* Your task: Among the lines of the data, copy those that hold "made".

(Material shown Opens)

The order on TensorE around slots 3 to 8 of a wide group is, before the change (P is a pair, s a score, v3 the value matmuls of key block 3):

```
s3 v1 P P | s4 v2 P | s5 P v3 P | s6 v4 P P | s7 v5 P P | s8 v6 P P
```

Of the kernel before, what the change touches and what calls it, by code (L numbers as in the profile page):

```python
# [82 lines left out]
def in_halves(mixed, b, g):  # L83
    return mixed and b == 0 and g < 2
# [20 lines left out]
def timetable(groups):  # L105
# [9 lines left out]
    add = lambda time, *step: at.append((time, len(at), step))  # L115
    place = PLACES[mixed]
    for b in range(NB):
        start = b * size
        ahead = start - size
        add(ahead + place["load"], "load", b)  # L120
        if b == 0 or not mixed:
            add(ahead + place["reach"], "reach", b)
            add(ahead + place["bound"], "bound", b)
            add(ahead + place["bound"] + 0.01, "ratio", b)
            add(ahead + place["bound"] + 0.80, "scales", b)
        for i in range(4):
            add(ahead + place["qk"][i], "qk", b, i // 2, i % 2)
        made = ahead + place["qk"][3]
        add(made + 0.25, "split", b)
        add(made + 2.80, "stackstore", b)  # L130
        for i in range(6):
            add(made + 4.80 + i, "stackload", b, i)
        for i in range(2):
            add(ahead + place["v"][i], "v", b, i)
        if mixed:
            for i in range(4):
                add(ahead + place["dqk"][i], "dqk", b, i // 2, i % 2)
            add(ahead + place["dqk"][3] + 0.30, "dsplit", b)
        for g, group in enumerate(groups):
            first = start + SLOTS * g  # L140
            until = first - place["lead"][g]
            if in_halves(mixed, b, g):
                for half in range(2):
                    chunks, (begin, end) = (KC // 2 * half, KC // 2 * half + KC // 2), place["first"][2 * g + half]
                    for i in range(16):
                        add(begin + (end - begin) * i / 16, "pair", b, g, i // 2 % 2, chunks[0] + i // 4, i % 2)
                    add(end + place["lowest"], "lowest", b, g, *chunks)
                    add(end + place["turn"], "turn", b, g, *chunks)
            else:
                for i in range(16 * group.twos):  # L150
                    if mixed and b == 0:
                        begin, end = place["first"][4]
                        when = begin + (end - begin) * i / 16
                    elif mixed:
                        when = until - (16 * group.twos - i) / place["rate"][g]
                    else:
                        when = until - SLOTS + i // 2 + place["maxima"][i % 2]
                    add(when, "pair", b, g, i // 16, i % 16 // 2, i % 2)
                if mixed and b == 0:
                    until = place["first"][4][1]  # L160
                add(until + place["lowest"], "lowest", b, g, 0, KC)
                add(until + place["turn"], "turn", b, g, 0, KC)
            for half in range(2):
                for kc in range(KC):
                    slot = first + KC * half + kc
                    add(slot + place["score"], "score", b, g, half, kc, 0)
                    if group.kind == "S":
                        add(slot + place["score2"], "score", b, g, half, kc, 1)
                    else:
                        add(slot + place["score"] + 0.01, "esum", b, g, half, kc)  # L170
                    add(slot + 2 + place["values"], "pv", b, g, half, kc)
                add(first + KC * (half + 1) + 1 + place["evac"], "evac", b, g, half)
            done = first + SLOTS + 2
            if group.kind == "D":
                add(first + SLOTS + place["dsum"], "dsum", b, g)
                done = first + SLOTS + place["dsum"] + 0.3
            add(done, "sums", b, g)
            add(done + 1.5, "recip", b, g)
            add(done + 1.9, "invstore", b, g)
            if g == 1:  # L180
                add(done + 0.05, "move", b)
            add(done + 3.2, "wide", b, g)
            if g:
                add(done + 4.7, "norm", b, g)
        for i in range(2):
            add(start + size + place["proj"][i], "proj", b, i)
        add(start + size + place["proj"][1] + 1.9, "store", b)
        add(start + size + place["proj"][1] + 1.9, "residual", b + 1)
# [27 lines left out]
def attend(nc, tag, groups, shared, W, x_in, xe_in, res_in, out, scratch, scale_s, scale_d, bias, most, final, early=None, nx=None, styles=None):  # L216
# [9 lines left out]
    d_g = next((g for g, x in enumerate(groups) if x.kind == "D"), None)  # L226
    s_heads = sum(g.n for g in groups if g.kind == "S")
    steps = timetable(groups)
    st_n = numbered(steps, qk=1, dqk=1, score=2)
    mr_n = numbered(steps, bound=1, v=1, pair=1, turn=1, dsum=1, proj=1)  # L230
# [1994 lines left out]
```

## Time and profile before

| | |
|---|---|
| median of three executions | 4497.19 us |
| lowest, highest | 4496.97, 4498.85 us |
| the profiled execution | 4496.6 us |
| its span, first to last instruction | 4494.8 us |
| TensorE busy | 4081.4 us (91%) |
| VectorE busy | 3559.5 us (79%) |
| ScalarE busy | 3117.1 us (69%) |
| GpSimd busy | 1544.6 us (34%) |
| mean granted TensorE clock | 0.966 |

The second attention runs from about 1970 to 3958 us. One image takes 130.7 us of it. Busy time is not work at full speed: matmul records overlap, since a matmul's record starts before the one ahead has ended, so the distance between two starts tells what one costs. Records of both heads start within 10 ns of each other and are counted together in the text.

(Material shown Closes)

* Solution for this task:
        made = ahead + place["qk"][3]
        add(made + 0.25, "split", b)
        add(made + 2.80, "stackstore", b)  # L130
            add(made + 4.80 + i, "stackload", b, i)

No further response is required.